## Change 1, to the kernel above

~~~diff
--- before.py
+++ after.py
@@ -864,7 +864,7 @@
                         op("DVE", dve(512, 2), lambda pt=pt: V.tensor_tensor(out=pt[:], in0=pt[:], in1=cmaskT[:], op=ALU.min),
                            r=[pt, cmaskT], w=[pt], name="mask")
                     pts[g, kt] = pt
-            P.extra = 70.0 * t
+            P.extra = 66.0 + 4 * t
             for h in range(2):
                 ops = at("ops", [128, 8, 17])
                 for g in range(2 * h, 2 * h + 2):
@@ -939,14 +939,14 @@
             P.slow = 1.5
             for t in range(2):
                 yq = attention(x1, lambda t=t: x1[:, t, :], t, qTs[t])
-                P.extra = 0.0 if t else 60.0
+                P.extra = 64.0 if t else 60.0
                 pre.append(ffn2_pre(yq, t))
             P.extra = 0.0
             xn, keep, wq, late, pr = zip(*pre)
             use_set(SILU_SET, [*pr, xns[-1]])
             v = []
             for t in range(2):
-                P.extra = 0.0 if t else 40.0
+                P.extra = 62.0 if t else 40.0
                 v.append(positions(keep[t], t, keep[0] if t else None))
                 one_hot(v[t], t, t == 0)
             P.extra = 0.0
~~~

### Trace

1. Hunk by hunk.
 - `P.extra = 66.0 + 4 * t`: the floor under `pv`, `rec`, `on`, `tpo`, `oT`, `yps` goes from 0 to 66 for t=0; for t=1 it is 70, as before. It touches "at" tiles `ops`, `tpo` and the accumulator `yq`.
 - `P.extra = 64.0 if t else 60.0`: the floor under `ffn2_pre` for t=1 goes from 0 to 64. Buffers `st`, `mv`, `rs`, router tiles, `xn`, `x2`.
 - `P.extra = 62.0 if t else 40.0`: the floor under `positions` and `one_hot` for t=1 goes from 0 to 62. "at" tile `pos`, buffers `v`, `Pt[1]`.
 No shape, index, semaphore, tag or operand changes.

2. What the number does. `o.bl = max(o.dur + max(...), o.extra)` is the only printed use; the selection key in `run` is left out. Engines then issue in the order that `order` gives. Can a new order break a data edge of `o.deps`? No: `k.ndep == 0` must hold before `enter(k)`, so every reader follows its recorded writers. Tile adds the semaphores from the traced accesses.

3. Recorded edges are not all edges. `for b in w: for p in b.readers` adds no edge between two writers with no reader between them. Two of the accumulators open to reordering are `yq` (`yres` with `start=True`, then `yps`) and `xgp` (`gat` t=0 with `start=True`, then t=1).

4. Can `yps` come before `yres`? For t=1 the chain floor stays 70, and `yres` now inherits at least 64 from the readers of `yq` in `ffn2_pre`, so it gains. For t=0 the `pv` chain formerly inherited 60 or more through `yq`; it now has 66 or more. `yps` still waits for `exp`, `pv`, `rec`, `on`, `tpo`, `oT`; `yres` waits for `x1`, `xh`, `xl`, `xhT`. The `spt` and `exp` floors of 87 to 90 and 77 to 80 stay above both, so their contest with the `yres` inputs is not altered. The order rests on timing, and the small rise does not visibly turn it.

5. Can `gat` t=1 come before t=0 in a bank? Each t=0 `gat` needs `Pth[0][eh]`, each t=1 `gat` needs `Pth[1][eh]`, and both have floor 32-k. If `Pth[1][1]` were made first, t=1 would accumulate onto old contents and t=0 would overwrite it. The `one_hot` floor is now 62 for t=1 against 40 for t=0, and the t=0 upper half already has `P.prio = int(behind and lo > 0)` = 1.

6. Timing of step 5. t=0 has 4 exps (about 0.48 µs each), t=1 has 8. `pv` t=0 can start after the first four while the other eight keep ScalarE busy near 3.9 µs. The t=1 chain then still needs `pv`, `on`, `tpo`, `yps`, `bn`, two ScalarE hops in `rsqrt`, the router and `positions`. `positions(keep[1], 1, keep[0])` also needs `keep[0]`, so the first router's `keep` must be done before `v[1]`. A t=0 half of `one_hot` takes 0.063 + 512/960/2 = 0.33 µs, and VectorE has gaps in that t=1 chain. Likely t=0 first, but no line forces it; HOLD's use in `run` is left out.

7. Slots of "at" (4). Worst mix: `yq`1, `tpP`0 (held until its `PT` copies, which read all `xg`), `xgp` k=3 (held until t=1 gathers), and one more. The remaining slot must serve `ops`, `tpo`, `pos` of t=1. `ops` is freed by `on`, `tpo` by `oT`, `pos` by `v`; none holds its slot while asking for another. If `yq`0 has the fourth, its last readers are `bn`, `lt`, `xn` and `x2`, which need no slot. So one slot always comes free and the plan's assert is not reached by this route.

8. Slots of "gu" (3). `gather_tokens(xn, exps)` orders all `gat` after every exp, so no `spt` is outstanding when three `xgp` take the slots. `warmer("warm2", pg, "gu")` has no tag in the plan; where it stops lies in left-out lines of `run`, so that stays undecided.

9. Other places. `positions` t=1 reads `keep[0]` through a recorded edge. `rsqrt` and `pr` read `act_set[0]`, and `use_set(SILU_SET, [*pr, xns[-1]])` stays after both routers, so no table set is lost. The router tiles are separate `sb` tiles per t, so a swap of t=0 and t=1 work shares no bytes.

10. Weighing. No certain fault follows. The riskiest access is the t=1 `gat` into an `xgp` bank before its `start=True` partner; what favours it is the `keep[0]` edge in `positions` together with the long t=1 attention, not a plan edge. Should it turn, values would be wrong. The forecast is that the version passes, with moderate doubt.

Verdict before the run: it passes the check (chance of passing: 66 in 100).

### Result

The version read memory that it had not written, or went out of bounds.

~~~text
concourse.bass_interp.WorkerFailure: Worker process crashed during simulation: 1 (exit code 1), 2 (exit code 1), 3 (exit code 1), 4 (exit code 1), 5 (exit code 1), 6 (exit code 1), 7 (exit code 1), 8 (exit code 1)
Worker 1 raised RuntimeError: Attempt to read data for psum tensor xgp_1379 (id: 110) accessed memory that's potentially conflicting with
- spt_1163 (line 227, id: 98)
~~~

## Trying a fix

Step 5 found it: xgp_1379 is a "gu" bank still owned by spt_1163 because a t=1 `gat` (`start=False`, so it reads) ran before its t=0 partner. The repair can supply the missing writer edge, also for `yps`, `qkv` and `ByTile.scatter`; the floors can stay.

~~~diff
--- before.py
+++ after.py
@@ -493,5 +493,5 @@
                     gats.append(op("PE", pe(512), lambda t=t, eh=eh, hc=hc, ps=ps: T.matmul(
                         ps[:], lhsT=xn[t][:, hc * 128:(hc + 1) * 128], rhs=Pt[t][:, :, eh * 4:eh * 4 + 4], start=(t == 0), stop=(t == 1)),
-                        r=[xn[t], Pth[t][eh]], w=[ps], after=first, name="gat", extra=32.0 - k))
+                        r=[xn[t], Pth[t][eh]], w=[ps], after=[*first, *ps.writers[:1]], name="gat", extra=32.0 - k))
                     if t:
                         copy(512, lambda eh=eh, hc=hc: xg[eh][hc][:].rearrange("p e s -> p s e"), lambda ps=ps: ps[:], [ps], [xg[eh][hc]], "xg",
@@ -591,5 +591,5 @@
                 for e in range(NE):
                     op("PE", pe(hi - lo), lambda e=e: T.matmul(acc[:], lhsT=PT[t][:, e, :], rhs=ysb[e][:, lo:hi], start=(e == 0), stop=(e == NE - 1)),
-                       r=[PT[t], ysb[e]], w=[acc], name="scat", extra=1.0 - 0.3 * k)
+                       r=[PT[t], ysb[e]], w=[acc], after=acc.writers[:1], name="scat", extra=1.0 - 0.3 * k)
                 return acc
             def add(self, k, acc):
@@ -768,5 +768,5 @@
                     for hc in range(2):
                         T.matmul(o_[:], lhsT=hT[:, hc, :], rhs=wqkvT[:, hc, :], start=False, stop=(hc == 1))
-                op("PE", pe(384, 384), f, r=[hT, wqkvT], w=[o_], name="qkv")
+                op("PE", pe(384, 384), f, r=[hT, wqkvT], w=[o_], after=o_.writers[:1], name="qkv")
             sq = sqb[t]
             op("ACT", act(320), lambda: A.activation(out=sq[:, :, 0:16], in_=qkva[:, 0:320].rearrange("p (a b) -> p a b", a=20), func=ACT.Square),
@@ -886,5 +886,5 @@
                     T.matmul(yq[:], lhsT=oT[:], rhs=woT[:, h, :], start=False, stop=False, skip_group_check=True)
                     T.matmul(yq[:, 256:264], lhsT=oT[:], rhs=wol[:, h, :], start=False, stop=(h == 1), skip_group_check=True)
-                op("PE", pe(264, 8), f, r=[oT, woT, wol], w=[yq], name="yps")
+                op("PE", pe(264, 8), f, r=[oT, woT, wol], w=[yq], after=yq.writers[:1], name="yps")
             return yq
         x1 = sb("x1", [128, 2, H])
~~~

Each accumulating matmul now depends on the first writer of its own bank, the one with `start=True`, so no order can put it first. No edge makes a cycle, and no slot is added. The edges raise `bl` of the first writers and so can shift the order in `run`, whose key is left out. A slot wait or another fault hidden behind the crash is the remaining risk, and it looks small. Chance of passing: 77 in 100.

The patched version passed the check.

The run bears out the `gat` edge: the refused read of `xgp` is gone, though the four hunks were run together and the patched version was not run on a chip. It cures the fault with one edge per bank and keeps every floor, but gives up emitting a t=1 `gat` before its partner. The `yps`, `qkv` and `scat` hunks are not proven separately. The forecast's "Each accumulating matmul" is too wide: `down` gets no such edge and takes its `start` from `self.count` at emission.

────────

WHAT YOU HAVE TO DO — Collect each line of the entries that has the word "accumulating", copying it in full.

EXERCISE ANSWER —
Each accumulating matmul now depends on the first writer of its own bank, the one with `start=True`, so no order can put it first. No edge makes a cycle, and no slot is added. The edges raise `bl` of the first writers and so can shift the order in `run`, whose key is left out. A slot wait or another fault hidden behind the crash is the remaining risk, and it looks small. Chance of passing: 77 in 100.
The run bears out the `gat` edge: the refused read of `xgp` is gone, though the four hunks were run together and the patched version was not run on a chip. It cures the fault with one edge per bank and keeps every floor, but gives up emitting a t=1 `gat` before its partner. The `yps`, `qkv` and `scat` hunks are not proven separately. The forecast's "Each accumulating matmul" is too wide: `down` gets no such edge and takes its `start` from `self.count` at emission.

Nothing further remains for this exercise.